Glücksgefühle in der Pharmaindustrie

■ Medikamente mit Marihuana-Wirkstoff könnten ein Verkaufsschlager werden

Der Schlüssel zur Glücksseligkeit heißt Anandamid und paßt in dasselbe Schloß wie der Wirkstoff von Marihuana. Welche Türen die beiden im Kopf öffnen, das wollen nun Hirnforscher herausfinden. Unter ihnen hat die neue Substanz, entdeckt erst vor wenigen Monaten, für Euphorie gesorgt.
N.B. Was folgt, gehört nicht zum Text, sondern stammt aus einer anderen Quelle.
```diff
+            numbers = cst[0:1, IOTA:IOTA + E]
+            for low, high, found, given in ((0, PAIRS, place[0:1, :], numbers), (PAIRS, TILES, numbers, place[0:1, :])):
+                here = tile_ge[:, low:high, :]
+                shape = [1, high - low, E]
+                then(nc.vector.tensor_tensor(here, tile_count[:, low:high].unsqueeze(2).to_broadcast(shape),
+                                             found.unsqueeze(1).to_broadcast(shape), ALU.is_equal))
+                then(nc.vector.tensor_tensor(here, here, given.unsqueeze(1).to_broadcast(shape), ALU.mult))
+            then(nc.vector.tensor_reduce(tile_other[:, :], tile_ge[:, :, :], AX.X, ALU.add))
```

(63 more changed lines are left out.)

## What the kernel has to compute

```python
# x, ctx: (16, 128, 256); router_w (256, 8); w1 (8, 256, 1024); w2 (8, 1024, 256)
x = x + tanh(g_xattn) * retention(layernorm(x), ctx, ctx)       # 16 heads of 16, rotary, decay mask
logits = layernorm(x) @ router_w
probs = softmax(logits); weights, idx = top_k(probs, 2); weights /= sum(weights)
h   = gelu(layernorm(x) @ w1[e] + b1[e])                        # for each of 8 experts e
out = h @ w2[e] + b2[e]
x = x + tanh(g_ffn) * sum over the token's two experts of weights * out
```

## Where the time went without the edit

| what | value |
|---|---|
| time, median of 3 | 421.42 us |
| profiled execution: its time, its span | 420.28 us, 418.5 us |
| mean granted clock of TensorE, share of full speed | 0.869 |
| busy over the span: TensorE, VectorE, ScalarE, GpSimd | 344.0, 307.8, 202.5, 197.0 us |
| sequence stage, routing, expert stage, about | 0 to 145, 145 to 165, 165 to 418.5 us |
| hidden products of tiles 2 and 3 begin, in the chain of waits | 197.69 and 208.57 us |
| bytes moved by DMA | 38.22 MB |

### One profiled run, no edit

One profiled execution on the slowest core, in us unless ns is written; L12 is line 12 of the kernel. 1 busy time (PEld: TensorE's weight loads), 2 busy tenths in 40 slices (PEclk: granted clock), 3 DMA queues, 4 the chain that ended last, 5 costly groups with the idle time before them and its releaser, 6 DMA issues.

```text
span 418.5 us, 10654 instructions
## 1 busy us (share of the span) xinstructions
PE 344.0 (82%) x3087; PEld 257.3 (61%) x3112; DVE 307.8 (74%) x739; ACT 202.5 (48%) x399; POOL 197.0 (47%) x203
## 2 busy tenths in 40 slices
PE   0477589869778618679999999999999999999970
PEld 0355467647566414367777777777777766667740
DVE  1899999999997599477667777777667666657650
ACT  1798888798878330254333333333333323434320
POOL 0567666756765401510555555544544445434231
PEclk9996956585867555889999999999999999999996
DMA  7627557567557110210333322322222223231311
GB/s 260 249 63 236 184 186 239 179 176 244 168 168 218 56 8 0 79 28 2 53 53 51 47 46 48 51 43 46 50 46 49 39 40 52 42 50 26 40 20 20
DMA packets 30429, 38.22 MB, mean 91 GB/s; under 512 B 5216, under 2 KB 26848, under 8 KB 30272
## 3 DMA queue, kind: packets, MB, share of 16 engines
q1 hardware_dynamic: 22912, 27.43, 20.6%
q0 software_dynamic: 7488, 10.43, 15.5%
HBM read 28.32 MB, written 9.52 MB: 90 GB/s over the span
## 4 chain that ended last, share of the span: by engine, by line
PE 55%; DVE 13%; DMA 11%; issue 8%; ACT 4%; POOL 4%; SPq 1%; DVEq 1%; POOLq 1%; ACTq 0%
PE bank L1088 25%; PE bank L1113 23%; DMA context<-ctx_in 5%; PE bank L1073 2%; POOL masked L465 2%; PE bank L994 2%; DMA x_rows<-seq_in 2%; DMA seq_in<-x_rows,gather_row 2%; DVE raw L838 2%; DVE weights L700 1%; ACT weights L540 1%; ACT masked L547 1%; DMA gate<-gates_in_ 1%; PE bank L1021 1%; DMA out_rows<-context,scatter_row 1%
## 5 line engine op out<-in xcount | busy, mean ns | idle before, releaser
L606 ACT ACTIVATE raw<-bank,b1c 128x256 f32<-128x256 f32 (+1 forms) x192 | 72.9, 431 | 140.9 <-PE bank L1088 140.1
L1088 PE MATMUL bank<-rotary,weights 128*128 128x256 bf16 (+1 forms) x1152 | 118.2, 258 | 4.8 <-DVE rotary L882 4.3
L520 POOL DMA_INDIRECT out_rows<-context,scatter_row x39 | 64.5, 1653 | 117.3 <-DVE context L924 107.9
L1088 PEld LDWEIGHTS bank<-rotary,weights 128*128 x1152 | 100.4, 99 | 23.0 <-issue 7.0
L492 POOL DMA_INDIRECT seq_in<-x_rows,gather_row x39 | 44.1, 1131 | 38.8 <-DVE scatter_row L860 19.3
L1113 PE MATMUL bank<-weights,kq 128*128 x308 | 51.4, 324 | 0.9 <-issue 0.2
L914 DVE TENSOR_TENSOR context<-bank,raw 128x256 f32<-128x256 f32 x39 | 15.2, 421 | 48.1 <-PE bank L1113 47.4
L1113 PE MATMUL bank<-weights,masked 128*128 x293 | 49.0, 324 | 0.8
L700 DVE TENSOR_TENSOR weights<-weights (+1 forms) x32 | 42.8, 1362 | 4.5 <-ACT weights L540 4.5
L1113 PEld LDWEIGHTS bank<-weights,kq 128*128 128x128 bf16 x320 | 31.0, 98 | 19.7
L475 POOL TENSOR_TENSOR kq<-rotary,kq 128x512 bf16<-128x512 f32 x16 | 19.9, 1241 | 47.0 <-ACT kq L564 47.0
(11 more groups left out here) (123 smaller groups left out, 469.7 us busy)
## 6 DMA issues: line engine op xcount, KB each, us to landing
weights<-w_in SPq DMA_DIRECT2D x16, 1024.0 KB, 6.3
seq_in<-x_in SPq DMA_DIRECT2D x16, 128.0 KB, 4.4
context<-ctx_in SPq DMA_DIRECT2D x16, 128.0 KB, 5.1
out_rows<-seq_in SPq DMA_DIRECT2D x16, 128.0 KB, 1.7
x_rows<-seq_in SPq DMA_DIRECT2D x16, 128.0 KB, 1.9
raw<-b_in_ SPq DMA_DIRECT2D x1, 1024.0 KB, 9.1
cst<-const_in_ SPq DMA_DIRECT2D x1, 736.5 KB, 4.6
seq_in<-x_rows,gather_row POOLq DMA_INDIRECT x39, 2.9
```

Sie erhoffen sich Aufschluß über die biologische Grundlage von Gefühlsstimmungen – Anandamid wird vom Körper selbst hergestellt. In der pharmazeutischen Industrie wittert man nun Marktchancen für neue Medikamente.

Dem israelischen Chemiker und Anandamid-Entdecker Raphael Mechoulam war es bereits in den sechziger Jahren gelungen, aus Hanfblättern deren bewußtseinsverändernden Wirkstoff Cannabiol (THC) zu extrahieren. Danach wurde es lange still um die Marihuana-Forschung. Doch 1988 fanden amerikanische Physiologen in den Gehirnen von Mäusen und später von Menschen spezielle Nervenzellen mit Erkennungsbausteinen (Rezeptoren) für Cannabiol. Wohlige Gefühle erzeugt Marihuana, indem es gezielt dort eingreift. Darin wirkt es viel subtiler als Alkohol, der sämtliche Gehirnzellen überschwemmt.

Entstanden Cannabiol-Rezeptoren während der Evolution, um Menschen eines Tages beim Rauchen Hochgefühle zu verschaffen? Kaum, meinten die Wissenschaftler und machten sich auf die Suche nach deren Funktion. Im vergangenen Jahr schließlich entdeckte Mechoulam in Schweinehirnen eine Substanz mit cannabiolähnlichen Eigenschaften. Nach dem Sanskrit-Wort ananda für Glücksseligkeit taufte er die Chemikalie Anandamid.

Daß Anandamid in den betreffenden Nervenzellen tatsächlich denselben „Schalter“ drückt wie Cannabiol, fanden Mechoulam und Kollegen kürzlich durch ein solches Experiment (New Scientist) heraus: Sie schleusten die für Cannabiol-Erkennung zuständige Erbsubstanz in Hamsterzellen. Diese begannen wie erwartet Cannabiol-Rezeptoren zu erzeugen, an denen die Forscher die Wirkung von Anandamid studieren konnten. Und Tom Bonner vom amerikanischen „National Institute of Mental Health“ klont bereits Mäuse, die durch Genmanipulation keine Cannabiol-Rezeptoren entwickeln. Ihr Anandamid kann daher nicht in die Gehirnvorgänge eingreifen. So möchte der Wissenschaftler herausfinden, wozu der Glücksstoff dient. Bisher kursieren darüber nur Vermutungen, doch glauben die Forscher, einer Schlüsselsubstanz der Psyche auf der Spur zu sein. Sie kann offensichtlich Hochstimmungen hervorrufen, und möglicherweise begünstigt ihr Fehlen das Entstehen von Depressionen.

„Enorm aufregend“ findet Walter Ziegl-Genzberger, Professor für Pharmakologie am Münchner Max-Planck-Institut für Psychiatrie, diese Entdeckungen nicht nur, „weil wir anhand der Cannabiol- Rezeptoren die Wirkung von Marihuana und dessen hypothetische Langzeiteffekte testen können – die nicht ausschließlich negativ sein müssen“. Vielmehr prophezeit er einen Boom der Forschung an Medikamenten auf Cannabiolbasis, deren Effekte nun gezielt untersucht werden können. Psychopharmaka als mögliche Anwendungen liegen auf der Hand, aber ebenso hilft THC bei Schmerzen, Entzündungen und der Augenkrankheit Grüner Star. Haschischrauchen und damit Cannabiol regt den Appetit an; weniger bekannt ist, daß es den Brechreiz unterdrückt. Beides könnte Aids- und Krebspatienten zugute kommen, die unter Chemotherapie stehen – in den USA gibt es schon Patientengruppen, welche die Freigabe von Marihuana für medizinische Zwecke fordern.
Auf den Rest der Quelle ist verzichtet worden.